**What is needed**
Whenever a line in the data holds the string "slower", copy that line.

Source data
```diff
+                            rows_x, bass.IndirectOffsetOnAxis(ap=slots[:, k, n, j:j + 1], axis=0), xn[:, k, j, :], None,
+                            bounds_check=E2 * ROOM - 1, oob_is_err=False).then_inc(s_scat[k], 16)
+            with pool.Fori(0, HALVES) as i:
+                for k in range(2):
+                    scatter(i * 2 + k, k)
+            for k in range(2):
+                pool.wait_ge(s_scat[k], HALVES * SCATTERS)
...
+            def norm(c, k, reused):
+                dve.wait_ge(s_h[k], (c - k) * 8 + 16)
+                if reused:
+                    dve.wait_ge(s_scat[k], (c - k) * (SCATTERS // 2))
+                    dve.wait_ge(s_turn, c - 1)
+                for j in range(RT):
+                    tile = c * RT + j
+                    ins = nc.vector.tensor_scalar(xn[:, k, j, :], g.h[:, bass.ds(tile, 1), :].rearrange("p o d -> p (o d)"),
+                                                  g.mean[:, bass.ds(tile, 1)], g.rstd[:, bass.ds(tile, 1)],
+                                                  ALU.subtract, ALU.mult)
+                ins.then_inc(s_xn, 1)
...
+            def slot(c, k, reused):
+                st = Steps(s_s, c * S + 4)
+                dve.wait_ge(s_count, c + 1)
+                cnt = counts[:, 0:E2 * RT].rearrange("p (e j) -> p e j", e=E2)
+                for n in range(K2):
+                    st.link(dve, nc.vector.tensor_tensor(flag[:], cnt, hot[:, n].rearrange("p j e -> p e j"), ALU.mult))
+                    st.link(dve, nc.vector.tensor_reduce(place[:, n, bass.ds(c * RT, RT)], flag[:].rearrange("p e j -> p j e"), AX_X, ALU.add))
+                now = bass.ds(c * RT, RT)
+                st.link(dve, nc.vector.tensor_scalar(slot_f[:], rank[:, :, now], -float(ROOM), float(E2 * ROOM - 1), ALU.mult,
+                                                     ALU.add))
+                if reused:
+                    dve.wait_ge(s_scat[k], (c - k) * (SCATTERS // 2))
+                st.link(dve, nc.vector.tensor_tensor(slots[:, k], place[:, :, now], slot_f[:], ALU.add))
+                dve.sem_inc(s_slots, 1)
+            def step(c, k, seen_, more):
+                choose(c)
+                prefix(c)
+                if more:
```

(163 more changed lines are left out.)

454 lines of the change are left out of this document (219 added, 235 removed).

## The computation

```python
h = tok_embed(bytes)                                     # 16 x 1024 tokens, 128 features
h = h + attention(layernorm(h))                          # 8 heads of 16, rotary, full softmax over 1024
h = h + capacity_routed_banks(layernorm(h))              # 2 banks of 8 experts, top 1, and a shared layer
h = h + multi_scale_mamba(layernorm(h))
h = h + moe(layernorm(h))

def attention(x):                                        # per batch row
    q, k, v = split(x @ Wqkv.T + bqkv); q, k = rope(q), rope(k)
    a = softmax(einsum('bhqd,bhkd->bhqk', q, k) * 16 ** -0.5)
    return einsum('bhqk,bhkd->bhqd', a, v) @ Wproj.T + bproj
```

--

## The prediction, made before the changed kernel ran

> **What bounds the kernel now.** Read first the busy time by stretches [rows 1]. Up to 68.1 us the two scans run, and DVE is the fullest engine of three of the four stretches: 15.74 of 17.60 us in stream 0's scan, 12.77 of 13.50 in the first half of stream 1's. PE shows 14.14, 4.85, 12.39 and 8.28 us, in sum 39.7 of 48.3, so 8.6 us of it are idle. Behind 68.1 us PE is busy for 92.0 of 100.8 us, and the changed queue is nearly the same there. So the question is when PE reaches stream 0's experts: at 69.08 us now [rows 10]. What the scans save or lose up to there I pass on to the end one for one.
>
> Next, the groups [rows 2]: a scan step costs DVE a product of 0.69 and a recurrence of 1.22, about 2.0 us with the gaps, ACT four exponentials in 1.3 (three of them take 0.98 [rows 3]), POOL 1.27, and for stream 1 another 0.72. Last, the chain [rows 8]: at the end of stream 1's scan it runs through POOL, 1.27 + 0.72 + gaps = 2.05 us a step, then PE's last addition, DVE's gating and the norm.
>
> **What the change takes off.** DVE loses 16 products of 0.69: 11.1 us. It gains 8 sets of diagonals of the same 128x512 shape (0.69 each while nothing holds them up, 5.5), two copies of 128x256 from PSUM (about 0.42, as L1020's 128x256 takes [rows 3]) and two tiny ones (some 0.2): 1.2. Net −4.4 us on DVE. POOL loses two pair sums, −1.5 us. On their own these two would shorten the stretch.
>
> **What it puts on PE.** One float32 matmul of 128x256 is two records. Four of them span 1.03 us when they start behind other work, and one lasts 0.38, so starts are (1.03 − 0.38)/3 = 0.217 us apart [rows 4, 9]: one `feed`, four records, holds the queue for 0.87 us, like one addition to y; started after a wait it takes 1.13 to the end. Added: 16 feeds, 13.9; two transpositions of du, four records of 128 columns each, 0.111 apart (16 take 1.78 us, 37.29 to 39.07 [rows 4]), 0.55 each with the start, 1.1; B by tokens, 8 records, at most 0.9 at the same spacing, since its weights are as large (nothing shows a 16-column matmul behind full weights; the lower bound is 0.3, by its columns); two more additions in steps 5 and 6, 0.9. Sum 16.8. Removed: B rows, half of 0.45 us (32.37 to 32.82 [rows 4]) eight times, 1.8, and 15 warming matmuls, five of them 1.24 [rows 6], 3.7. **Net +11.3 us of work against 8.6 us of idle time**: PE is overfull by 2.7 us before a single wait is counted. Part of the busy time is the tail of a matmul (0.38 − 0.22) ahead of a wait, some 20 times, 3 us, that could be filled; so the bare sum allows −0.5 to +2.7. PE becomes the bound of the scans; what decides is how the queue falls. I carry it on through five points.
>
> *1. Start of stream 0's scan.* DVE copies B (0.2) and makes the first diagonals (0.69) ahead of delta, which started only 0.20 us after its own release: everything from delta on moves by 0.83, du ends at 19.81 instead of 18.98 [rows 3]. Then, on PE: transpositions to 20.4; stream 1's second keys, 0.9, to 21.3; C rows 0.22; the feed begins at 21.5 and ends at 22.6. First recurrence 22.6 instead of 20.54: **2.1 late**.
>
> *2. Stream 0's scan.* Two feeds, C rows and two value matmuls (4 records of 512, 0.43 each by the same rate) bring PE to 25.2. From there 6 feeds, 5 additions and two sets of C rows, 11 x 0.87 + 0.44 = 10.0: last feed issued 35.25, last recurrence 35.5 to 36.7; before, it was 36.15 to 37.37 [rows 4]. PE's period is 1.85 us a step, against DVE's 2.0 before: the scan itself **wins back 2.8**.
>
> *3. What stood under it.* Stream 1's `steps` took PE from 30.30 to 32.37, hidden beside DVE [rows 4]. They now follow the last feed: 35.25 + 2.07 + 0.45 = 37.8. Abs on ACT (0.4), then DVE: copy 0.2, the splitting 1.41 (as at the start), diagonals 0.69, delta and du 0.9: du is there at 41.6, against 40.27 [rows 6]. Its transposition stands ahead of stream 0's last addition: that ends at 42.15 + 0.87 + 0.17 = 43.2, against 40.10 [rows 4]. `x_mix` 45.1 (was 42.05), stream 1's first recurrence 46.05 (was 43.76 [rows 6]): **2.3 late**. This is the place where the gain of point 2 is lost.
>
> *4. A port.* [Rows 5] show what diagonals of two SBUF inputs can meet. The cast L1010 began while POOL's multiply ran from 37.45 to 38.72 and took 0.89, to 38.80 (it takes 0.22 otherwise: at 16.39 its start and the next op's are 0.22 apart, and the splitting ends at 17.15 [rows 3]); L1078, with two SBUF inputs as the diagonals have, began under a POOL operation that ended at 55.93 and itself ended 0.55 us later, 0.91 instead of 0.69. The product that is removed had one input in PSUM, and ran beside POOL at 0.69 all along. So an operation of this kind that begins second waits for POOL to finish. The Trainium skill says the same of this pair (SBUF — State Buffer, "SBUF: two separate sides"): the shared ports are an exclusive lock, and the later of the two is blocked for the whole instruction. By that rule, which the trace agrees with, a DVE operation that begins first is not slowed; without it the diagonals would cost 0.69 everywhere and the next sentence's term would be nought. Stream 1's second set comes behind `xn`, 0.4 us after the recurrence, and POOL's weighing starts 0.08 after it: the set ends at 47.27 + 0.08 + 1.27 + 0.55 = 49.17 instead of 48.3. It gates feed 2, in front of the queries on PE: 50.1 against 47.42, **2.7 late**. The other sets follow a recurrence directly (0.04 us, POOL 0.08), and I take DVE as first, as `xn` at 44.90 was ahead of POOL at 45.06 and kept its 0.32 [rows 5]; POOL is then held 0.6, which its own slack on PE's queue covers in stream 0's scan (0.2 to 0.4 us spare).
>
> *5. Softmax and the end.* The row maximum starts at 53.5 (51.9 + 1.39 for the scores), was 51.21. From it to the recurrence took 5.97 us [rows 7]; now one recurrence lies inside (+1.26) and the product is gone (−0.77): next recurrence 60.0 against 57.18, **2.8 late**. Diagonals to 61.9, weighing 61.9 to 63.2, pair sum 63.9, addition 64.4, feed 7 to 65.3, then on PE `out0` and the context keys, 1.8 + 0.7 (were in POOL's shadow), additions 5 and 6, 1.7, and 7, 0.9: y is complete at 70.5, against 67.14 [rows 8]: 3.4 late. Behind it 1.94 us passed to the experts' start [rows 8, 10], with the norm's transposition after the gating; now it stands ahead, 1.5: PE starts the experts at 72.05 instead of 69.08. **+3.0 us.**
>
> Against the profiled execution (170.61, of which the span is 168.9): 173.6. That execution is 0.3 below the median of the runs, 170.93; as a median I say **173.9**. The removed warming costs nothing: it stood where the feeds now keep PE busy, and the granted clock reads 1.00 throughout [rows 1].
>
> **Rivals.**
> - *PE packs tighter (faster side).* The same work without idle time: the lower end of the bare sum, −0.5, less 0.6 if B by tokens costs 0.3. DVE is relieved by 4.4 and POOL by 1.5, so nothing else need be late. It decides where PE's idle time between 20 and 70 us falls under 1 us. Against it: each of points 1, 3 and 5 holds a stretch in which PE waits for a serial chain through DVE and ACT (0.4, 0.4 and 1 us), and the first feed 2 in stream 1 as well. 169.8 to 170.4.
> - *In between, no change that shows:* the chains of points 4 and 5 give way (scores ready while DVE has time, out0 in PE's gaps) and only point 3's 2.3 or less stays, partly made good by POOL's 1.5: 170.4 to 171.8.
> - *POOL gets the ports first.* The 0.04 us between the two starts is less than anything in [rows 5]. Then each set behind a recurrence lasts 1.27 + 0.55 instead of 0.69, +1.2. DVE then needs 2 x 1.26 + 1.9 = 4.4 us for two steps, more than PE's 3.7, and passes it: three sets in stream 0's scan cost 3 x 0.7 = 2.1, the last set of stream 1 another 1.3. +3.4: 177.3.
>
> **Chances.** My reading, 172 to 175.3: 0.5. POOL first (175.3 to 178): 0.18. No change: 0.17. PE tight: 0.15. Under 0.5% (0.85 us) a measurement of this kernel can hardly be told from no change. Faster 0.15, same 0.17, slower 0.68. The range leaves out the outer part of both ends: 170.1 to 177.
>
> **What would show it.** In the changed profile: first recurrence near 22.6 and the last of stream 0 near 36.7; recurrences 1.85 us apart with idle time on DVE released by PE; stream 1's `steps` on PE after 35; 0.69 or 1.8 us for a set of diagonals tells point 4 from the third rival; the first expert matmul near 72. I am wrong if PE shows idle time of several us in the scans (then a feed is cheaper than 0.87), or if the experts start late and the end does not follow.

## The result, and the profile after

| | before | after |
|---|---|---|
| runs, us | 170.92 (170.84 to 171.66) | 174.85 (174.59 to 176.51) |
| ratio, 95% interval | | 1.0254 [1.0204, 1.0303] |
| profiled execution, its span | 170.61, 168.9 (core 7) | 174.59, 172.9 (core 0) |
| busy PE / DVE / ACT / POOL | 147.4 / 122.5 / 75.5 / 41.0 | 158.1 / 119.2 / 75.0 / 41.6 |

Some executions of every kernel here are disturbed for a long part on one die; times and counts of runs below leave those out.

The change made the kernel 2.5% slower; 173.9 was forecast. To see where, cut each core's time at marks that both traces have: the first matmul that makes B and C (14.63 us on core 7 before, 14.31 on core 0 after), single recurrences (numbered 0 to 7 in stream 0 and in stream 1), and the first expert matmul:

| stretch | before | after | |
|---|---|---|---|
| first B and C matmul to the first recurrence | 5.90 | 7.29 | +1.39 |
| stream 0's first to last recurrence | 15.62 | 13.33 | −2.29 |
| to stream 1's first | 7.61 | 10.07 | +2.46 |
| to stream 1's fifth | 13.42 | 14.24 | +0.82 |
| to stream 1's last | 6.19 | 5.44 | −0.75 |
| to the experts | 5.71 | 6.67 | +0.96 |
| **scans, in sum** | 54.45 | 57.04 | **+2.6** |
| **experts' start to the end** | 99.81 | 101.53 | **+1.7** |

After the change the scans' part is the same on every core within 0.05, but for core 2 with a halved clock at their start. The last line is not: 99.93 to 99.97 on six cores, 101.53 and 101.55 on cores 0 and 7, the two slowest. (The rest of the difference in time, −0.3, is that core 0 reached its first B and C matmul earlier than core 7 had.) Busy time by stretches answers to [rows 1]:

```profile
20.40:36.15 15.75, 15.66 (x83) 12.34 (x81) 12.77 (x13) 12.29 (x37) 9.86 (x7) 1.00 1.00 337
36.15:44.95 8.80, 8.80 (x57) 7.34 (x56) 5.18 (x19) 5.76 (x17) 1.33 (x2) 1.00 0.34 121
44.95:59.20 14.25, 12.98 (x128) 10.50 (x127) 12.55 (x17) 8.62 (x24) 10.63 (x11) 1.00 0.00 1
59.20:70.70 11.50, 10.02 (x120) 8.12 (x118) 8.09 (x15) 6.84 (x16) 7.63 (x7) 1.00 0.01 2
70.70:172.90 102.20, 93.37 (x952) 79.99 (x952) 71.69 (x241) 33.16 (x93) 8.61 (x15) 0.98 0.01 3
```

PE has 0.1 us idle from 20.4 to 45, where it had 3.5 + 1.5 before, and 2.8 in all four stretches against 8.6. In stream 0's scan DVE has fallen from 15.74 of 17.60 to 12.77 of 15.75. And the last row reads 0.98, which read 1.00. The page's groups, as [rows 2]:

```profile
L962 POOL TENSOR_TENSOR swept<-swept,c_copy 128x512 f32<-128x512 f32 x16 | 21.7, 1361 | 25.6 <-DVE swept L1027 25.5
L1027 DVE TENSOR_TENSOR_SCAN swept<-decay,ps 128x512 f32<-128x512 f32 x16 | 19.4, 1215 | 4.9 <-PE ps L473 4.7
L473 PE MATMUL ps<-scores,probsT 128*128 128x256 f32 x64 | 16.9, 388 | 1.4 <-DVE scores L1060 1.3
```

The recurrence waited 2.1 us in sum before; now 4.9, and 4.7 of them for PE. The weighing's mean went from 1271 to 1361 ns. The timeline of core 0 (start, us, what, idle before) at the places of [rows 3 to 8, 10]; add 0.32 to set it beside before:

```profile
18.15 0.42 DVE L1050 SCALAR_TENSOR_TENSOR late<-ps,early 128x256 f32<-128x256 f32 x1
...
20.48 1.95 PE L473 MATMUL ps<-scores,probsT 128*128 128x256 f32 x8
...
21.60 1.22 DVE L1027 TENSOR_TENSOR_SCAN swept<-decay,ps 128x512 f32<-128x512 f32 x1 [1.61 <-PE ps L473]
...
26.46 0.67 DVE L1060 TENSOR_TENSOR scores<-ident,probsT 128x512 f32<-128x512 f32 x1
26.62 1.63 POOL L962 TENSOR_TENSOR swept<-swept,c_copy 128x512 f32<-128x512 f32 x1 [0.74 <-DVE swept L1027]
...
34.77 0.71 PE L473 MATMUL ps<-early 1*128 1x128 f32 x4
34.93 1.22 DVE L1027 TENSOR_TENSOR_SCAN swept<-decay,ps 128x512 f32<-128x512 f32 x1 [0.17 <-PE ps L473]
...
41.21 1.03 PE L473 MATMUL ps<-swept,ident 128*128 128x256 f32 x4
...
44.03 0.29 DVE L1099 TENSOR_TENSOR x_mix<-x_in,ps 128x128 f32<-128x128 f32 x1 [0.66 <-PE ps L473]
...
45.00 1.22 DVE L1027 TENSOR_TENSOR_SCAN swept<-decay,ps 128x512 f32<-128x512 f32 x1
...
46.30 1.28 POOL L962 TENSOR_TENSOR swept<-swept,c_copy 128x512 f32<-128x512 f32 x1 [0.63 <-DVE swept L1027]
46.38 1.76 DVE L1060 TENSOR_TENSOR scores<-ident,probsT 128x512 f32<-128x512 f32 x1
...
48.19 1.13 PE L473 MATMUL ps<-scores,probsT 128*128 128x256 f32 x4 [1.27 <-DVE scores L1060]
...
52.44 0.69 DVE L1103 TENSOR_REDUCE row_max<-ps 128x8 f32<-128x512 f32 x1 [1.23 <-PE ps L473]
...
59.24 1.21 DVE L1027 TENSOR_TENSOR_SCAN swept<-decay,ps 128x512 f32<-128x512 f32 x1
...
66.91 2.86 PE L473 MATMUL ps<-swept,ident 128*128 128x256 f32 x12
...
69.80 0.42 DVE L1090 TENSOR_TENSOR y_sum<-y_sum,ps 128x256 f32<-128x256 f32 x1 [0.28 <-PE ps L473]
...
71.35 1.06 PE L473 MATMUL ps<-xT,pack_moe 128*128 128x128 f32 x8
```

**Problem solution**
> **Chances.** My reading, 172 to 175.3: 0.5. POOL first (175.3 to 178): 0.18. No change: 0.17. PE tight: 0.15. Under 0.5% (0.85 us) a measurement of this kernel can hardly be told from no change. Faster 0.15, same 0.17, slower 0.68. The range leaves out the outer part of both ends: 170.1 to 177.
The change made the kernel 2.5% slower; 173.9 was forecast. To see where, cut each core's time at marks that both traces have: the first matmul that makes B and C (14.63 us on core 7 before, 14.31 on core 0 after), single recurrences (numbered 0 to 7 in stream 0 and in stream 1), and the first expert matmul:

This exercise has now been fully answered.